→ SOURCE DATA
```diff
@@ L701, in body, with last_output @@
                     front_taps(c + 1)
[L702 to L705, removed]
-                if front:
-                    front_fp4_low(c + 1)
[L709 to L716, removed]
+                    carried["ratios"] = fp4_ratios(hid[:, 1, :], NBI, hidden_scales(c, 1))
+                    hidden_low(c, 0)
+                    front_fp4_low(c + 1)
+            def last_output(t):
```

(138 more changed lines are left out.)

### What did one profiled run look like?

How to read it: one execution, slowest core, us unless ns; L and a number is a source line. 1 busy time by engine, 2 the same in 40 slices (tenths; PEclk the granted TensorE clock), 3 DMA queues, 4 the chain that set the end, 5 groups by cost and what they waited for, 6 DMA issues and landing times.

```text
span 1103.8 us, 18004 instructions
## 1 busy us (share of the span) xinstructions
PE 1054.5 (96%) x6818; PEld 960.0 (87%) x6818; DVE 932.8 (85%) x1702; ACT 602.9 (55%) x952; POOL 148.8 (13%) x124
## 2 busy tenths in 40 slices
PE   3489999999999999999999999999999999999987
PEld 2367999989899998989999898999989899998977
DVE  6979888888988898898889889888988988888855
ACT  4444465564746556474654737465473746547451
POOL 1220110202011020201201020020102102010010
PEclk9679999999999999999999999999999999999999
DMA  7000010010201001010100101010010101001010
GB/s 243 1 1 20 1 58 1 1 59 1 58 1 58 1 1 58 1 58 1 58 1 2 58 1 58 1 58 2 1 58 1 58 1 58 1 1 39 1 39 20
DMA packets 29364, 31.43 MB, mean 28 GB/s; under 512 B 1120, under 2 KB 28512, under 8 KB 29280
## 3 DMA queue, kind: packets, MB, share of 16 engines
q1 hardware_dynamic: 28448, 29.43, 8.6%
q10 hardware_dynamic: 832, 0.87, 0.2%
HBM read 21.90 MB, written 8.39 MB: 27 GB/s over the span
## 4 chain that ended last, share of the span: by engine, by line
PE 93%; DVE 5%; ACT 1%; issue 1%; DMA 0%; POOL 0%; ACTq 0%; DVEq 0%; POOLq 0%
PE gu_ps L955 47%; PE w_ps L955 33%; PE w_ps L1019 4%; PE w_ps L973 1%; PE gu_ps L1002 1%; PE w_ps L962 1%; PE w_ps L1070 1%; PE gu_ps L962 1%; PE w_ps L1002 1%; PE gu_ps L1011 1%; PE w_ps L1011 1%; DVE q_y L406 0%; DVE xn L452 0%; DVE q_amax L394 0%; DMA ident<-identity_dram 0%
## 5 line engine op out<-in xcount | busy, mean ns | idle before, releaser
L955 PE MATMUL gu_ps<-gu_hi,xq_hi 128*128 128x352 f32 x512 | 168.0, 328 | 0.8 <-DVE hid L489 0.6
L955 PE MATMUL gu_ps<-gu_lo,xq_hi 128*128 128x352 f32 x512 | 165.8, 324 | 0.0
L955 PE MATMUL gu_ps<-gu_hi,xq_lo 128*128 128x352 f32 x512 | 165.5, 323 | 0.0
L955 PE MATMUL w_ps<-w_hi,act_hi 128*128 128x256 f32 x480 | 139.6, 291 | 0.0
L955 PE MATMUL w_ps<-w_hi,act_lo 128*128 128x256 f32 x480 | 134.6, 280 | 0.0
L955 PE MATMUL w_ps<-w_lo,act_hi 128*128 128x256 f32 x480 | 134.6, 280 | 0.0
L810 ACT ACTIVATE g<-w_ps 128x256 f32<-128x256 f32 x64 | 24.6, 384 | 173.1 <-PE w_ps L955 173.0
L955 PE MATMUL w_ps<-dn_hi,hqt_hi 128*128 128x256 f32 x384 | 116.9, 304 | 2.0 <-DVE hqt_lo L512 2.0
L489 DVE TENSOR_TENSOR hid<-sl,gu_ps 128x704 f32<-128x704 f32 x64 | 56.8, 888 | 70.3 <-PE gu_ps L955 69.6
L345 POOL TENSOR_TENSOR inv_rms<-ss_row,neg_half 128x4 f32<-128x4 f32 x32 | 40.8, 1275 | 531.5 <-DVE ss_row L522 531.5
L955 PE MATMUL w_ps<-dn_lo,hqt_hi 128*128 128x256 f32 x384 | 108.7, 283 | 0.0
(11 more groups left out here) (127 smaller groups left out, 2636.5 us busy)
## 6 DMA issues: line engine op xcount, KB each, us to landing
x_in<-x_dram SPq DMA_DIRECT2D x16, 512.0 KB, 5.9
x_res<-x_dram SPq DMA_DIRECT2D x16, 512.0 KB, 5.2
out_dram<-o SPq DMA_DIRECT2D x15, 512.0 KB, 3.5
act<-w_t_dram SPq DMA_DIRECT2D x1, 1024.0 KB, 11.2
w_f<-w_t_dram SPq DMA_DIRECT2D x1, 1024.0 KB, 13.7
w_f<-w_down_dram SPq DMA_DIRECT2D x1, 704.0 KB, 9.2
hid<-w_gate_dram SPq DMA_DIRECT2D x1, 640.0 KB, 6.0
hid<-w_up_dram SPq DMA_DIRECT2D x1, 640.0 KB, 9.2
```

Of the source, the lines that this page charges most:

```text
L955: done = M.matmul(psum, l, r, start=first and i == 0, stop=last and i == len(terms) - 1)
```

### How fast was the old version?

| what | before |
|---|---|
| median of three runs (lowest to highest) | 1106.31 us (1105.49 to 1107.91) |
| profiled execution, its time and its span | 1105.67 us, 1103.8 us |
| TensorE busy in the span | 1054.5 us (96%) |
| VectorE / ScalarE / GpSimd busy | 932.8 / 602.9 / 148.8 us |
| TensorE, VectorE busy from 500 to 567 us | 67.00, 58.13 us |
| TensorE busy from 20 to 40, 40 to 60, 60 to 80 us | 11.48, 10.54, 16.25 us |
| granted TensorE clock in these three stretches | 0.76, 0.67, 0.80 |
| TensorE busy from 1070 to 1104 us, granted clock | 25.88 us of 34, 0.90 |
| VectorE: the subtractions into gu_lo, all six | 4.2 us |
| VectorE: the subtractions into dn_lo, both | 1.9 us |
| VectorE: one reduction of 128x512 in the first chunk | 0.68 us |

→ PROBLEM STATEMENT
Copy down the complete data exactly as supplied.

→ TASK SOLUTION
```diff
@@ L701, in body, with last_output @@
                     front_taps(c + 1)
[L702 to L705, removed]
-                if front:
-                    front_fp4_low(c + 1)
[L709 to L716, removed]
+                    carried["ratios"] = fp4_ratios(hid[:, 1, :], NBI, hidden_scales(c, 1))
+                    hidden_low(c, 0)
+                    front_fp4_low(c + 1)
+            def last_output(t):
```

(138 more changed lines are left out.)

### What did one profiled run look like?

How to read it: one execution, slowest core, us unless ns; L and a number is a source line. 1 busy time by engine, 2 the same in 40 slices (tenths; PEclk the granted TensorE clock), 3 DMA queues, 4 the chain that set the end, 5 groups by cost and what they waited for, 6 DMA issues and landing times.

```text
span 1103.8 us, 18004 instructions
## 1 busy us (share of the span) xinstructions
PE 1054.5 (96%) x6818; PEld 960.0 (87%) x6818; DVE 932.8 (85%) x1702; ACT 602.9 (55%) x952; POOL 148.8 (13%) x124
## 2 busy tenths in 40 slices
PE   3489999999999999999999999999999999999987
PEld 2367999989899998989999898999989899998977
DVE  6979888888988898898889889888988988888855
ACT  4444465564746556474654737465473746547451
POOL 1220110202011020201201020020102102010010
PEclk9679999999999999999999999999999999999999
DMA  7000010010201001010100101010010101001010
GB/s 243 1 1 20 1 58 1 1 59 1 58 1 58 1 1 58 1 58 1 58 1 2 58 1 58 1 58 2 1 58 1 58 1 58 1 1 39 1 39 20
DMA packets 29364, 31.43 MB, mean 28 GB/s; under 512 B 1120, under 2 KB 28512, under 8 KB 29280
## 3 DMA queue, kind: packets, MB, share of 16 engines
q1 hardware_dynamic: 28448, 29.43, 8.6%
q10 hardware_dynamic: 832, 0.87, 0.2%
HBM read 21.90 MB, written 8.39 MB: 27 GB/s over the span
## 4 chain that ended last, share of the span: by engine, by line
PE 93%; DVE 5%; ACT 1%; issue 1%; DMA 0%; POOL 0%; ACTq 0%; DVEq 0%; POOLq 0%
PE gu_ps L955 47%; PE w_ps L955 33%; PE w_ps L1019 4%; PE w_ps L973 1%; PE gu_ps L1002 1%; PE w_ps L962 1%; PE w_ps L1070 1%; PE gu_ps L962 1%; PE w_ps L1002 1%; PE gu_ps L1011 1%; PE w_ps L1011 1%; DVE q_y L406 0%; DVE xn L452 0%; DVE q_amax L394 0%; DMA ident<-identity_dram 0%
## 5 line engine op out<-in xcount | busy, mean ns | idle before, releaser
L955 PE MATMUL gu_ps<-gu_hi,xq_hi 128*128 128x352 f32 x512 | 168.0, 328 | 0.8 <-DVE hid L489 0.6
L955 PE MATMUL gu_ps<-gu_lo,xq_hi 128*128 128x352 f32 x512 | 165.8, 324 | 0.0
L955 PE MATMUL gu_ps<-gu_hi,xq_lo 128*128 128x352 f32 x512 | 165.5, 323 | 0.0
L955 PE MATMUL w_ps<-w_hi,act_hi 128*128 128x256 f32 x480 | 139.6, 291 | 0.0
L955 PE MATMUL w_ps<-w_hi,act_lo 128*128 128x256 f32 x480 | 134.6, 280 | 0.0
L955 PE MATMUL w_ps<-w_lo,act_hi 128*128 128x256 f32 x480 | 134.6, 280 | 0.0
L810 ACT ACTIVATE g<-w_ps 128x256 f32<-128x256 f32 x64 | 24.6, 384 | 173.1 <-PE w_ps L955 173.0
L955 PE MATMUL w_ps<-dn_hi,hqt_hi 128*128 128x256 f32 x384 | 116.9, 304 | 2.0 <-DVE hqt_lo L512 2.0
L489 DVE TENSOR_TENSOR hid<-sl,gu_ps 128x704 f32<-128x704 f32 x64 | 56.8, 888 | 70.3 <-PE gu_ps L955 69.6
L345 POOL TENSOR_TENSOR inv_rms<-ss_row,neg_half 128x4 f32<-128x4 f32 x32 | 40.8, 1275 | 531.5 <-DVE ss_row L522 531.5
L955 PE MATMUL w_ps<-dn_lo,hqt_hi 128*128 128x256 f32 x384 | 108.7, 283 | 0.0
(11 more groups left out here) (127 smaller groups left out, 2636.5 us busy)
## 6 DMA issues: line engine op xcount, KB each, us to landing
x_in<-x_dram SPq DMA_DIRECT2D x16, 512.0 KB, 5.9
x_res<-x_dram SPq DMA_DIRECT2D x16, 512.0 KB, 5.2
out_dram<-o SPq DMA_DIRECT2D x15, 512.0 KB, 3.5
act<-w_t_dram SPq DMA_DIRECT2D x1, 1024.0 KB, 11.2
w_f<-w_t_dram SPq DMA_DIRECT2D x1, 1024.0 KB, 13.7
w_f<-w_down_dram SPq DMA_DIRECT2D x1, 704.0 KB, 9.2
hid<-w_gate_dram SPq DMA_DIRECT2D x1, 640.0 KB, 6.0
hid<-w_up_dram SPq DMA_DIRECT2D x1, 640.0 KB, 9.2
```

Of the source, the lines that this page charges most:

```text
L955: done = M.matmul(psum, l, r, start=first and i == 0, stop=last and i == len(terms) - 1)
```

### How fast was the old version?

| what | before |
|---|---|
| median of three runs (lowest to highest) | 1106.31 us (1105.49 to 1107.91) |
| profiled execution, its time and its span | 1105.67 us, 1103.8 us |
| TensorE busy in the span | 1054.5 us (96%) |
| VectorE / ScalarE / GpSimd busy | 932.8 / 602.9 / 148.8 us |
| TensorE, VectorE busy from 500 to 567 us | 67.00, 58.13 us |
| TensorE busy from 20 to 40, 40 to 60, 60 to 80 us | 11.48, 10.54, 16.25 us |
| granted TensorE clock in these three stretches | 0.76, 0.67, 0.80 |
| TensorE busy from 1070 to 1104 us, granted clock | 25.88 us of 34, 0.90 |
| VectorE: the subtractions into gu_lo, all six | 4.2 us |
| VectorE: the subtractions into dn_lo, both | 1.9 us |
| VectorE: one reduction of 128x512 in the first chunk | 0.68 us |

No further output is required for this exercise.